Добавить в цитаты Настройки чтения

Страница 7 из 9



В ранние времена психоанализа, констатируют Г. Габбард и Э. Лестер, реакция на подобные нарушения не была такой, как сейчас, поскольку «смысл слова “этика” в те дни подразумевал защиту своих коллег. Более того, другие аналитики беспокоились о том, что и против них могут выдвинуть обвинения пациенты, и никто не хотел столкнуться с такой перспективой» [8, с. 117].

1. Как авторы объясняют, почему на ранних этапах развития психоанализа наблюдались такие серьезные нарушения границ?

2. Каково было отношение к подобным эпизодам в то время?

3. Что происходило с личной и профессиональной идентичностью в описанных в истории психоанализа случаях нарушений сексуальных границ?

4. В чем, по-вашему, может быть опасность проведения анализа или психотерапии с собственными детьми? Или же в этом нет особого вреда и это вполне допустимо?

5. Как понять фразу о том, что концепция переноса предполагает «смирение» терапевта/психолога/аналитика?

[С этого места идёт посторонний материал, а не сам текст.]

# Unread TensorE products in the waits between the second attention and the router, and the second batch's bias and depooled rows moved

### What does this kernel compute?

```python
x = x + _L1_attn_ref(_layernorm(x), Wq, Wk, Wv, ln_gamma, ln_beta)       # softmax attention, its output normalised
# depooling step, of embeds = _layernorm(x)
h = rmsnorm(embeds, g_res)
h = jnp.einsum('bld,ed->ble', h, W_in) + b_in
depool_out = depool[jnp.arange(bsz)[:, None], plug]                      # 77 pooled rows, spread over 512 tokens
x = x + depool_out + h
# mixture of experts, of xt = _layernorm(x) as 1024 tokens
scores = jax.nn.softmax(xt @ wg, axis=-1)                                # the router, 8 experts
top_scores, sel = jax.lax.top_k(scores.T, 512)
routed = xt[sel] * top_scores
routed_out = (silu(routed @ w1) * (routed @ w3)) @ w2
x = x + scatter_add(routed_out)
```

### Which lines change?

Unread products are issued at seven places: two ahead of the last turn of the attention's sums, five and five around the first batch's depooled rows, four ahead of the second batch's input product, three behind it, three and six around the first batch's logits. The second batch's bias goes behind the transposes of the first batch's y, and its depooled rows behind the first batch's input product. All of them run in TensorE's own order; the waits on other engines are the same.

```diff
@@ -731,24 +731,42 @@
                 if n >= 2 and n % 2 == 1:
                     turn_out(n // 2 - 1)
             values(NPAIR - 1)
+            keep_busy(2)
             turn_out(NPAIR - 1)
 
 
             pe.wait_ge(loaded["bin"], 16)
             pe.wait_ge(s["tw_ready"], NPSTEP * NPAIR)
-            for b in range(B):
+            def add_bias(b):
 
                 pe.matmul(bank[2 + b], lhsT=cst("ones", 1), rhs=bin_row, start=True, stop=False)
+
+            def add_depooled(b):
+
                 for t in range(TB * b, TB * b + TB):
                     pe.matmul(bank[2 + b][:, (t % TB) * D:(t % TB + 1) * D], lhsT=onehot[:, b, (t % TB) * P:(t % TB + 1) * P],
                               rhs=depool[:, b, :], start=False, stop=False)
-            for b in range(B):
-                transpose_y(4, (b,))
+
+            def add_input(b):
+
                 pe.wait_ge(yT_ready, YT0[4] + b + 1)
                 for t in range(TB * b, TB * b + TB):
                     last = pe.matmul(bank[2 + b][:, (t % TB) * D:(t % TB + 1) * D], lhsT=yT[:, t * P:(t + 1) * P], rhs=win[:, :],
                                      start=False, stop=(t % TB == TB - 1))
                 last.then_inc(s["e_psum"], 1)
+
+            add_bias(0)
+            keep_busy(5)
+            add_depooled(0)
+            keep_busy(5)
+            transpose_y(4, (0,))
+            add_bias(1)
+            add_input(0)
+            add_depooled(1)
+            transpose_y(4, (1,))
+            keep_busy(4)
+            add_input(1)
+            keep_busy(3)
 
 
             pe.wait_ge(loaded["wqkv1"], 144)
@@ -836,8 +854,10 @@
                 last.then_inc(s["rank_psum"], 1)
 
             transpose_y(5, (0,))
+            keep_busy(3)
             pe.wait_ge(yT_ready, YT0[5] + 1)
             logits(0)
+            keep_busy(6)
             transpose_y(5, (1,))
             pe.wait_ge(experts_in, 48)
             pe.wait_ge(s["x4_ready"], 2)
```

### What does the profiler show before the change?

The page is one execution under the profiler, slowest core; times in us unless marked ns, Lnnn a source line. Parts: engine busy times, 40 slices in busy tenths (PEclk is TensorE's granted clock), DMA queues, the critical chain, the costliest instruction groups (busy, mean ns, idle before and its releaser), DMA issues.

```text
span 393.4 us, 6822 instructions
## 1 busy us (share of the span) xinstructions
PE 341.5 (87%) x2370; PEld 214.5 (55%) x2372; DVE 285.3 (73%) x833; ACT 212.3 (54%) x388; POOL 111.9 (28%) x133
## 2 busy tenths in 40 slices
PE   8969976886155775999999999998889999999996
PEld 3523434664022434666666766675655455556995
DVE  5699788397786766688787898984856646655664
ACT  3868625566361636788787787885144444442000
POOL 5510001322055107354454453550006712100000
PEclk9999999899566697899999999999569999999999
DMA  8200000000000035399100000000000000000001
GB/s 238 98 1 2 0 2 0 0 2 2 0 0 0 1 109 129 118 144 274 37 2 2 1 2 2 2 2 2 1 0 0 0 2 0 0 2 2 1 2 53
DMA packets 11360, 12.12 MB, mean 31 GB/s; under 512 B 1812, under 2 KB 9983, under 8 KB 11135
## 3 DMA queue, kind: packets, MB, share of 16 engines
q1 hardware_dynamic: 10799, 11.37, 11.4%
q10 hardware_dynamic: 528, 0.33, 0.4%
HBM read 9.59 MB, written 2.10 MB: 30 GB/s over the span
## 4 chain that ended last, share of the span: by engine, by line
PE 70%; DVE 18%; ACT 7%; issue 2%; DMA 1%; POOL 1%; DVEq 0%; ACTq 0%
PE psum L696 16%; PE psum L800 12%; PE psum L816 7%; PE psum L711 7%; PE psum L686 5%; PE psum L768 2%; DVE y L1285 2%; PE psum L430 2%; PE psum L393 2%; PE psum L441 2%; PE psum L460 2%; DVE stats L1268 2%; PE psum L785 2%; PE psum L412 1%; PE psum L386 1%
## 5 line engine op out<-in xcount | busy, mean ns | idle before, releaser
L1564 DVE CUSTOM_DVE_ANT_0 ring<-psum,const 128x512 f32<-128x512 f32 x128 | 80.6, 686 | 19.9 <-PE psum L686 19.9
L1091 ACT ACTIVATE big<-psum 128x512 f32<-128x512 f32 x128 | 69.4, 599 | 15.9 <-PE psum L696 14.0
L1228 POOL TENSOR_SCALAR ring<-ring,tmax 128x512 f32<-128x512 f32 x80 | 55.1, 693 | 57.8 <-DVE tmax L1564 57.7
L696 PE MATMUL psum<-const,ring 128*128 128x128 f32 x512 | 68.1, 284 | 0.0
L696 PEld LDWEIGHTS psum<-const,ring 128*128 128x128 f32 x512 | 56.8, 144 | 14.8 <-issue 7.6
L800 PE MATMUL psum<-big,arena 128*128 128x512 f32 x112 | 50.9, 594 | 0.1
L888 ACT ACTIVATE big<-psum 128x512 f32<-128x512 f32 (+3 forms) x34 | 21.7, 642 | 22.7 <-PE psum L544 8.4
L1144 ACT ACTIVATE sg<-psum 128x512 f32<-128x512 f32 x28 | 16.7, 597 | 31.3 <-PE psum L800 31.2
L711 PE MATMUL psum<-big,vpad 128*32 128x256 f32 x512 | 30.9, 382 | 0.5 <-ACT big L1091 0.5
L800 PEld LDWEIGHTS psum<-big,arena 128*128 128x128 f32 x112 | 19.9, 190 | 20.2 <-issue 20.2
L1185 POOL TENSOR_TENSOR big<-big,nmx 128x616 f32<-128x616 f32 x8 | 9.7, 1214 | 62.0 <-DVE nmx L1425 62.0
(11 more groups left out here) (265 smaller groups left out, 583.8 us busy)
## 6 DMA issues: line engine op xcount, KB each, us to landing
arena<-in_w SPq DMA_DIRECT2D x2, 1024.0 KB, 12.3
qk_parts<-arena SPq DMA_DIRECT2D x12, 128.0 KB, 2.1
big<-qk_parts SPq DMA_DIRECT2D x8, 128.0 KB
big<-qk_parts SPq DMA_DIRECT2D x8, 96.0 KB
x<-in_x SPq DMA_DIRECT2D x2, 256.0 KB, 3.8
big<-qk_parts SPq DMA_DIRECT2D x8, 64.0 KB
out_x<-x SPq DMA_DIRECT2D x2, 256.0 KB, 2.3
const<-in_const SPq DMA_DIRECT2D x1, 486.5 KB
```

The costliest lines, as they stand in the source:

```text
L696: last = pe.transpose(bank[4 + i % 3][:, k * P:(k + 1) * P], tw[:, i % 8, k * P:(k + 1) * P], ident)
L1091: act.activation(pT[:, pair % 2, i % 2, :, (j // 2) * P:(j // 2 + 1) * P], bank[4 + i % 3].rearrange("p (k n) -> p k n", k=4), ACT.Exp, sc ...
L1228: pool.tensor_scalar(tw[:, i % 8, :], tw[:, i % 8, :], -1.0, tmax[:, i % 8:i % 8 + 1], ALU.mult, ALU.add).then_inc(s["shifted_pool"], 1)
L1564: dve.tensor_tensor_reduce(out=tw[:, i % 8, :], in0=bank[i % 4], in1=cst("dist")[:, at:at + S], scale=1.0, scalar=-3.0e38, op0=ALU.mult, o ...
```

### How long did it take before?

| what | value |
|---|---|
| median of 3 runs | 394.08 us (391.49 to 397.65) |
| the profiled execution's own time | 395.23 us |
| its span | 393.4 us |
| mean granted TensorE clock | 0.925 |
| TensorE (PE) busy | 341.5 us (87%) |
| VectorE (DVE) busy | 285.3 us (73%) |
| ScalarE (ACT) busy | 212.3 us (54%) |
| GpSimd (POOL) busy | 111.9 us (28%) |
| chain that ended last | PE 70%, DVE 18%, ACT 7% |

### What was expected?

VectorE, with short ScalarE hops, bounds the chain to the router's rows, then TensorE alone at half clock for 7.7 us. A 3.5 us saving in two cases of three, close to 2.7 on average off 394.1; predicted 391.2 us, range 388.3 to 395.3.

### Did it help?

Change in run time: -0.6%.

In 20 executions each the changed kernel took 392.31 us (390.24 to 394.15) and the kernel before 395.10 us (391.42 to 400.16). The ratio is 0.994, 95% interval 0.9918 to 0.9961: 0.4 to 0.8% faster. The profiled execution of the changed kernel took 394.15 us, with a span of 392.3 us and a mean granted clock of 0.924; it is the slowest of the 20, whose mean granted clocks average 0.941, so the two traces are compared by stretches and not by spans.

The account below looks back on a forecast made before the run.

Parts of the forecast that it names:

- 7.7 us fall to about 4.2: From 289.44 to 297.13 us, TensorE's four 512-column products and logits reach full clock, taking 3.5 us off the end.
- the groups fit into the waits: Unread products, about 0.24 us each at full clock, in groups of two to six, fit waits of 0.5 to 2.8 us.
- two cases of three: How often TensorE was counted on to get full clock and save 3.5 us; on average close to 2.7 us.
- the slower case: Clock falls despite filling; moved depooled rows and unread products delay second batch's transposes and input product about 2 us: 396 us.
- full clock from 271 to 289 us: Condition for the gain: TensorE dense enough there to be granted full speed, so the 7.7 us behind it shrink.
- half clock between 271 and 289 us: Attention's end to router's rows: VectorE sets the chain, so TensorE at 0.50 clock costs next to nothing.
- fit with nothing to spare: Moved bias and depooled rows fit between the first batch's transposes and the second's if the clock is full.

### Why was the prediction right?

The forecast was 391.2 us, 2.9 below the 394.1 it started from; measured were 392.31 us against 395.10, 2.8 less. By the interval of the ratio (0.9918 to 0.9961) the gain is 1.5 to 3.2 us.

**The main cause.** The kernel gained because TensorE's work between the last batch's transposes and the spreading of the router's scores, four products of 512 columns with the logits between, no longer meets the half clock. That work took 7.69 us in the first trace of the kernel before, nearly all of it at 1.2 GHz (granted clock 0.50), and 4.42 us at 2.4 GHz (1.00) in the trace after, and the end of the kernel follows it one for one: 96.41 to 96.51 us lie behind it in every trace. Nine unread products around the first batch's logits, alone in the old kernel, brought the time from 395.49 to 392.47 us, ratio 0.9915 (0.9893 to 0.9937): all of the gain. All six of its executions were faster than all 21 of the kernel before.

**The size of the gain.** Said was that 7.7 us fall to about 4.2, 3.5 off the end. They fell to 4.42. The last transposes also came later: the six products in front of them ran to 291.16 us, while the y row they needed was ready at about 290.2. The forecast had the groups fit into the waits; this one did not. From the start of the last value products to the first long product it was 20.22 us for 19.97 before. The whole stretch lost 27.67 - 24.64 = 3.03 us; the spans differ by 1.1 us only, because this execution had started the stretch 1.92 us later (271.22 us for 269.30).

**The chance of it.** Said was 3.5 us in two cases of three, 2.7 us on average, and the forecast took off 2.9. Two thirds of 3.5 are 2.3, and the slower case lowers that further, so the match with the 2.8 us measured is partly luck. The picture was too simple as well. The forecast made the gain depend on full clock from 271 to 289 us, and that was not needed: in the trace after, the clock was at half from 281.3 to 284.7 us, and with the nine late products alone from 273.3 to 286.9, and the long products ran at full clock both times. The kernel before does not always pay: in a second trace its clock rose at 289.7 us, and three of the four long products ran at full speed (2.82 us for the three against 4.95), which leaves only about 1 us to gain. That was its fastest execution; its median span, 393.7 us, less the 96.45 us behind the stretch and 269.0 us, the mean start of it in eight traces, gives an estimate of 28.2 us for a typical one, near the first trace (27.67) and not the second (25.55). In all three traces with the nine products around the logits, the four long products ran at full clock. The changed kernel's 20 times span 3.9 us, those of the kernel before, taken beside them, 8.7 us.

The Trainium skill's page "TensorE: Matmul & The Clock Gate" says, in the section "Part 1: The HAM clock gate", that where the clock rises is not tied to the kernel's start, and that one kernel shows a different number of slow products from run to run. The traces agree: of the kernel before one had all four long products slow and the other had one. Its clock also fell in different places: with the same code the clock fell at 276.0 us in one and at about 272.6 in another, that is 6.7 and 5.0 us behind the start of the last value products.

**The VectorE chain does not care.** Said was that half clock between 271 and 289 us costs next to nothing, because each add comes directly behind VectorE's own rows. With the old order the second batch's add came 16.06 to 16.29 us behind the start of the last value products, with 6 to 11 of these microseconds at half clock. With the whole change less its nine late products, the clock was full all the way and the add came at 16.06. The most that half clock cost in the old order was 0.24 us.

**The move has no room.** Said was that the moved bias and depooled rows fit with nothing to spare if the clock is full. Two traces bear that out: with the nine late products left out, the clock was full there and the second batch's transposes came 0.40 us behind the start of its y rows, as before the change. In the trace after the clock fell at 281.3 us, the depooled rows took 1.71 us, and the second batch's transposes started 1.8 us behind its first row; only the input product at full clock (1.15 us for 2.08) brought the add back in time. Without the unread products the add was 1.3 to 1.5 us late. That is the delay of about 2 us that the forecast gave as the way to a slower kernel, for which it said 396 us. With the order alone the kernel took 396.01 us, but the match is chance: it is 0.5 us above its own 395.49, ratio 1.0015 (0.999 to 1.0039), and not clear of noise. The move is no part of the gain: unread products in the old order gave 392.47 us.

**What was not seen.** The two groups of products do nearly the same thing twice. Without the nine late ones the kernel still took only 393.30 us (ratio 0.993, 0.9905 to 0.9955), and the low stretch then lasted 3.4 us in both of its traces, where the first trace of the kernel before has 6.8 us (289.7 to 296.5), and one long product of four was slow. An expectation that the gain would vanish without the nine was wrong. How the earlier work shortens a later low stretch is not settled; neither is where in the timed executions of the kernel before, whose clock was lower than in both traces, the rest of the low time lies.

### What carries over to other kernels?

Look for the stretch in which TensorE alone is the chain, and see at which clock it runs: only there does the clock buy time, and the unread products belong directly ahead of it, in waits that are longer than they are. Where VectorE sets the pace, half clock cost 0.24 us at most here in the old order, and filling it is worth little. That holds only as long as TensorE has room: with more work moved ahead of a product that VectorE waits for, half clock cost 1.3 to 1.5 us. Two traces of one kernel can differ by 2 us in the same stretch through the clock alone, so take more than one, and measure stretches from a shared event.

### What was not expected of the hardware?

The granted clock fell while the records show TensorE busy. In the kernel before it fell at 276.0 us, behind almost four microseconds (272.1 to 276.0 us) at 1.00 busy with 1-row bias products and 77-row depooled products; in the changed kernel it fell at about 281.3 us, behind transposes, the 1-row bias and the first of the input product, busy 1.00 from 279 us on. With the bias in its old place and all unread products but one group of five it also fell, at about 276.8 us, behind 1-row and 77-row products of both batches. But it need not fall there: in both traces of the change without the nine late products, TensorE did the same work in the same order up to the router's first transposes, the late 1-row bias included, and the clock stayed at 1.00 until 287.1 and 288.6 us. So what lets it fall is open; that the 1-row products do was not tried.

2.1.3. Нарушение сексуальных границ в работе с пациентами, их причины и последствия

Т. Гузейл и A. Бродский [64] сообщают, что первое сколь-нибудь серьезное осознание пагубности сексуальных отношений между клиентом и терапевтом имело место в работе У. Мастерса и В. Джонсон (William Masters and Virginia Johnson) в 1970 г. Эти исследователи получили информацию о многочисленных случаях сексуальных дисфункций как последствий интимных отношений клиентов с психотерапевтами. Авторы даже предлагали приравнивать такие отношения к изнасилованию. Постепенно, в 1970-е гг., стали одна за другой появляться статьи, посвященные данной, до этого табуированной, теме. Первоначально в подобных работах термин «нарушение границ» использовался просто для обозначения сексуальных отношений между терапевтом и пациентом. Свой вклад, в погоне за сенсационными материалами, внесла пресса, которая взахлеб обсуждала случавшиеся время от времени и становившиеся достоянием общества нарушения границ.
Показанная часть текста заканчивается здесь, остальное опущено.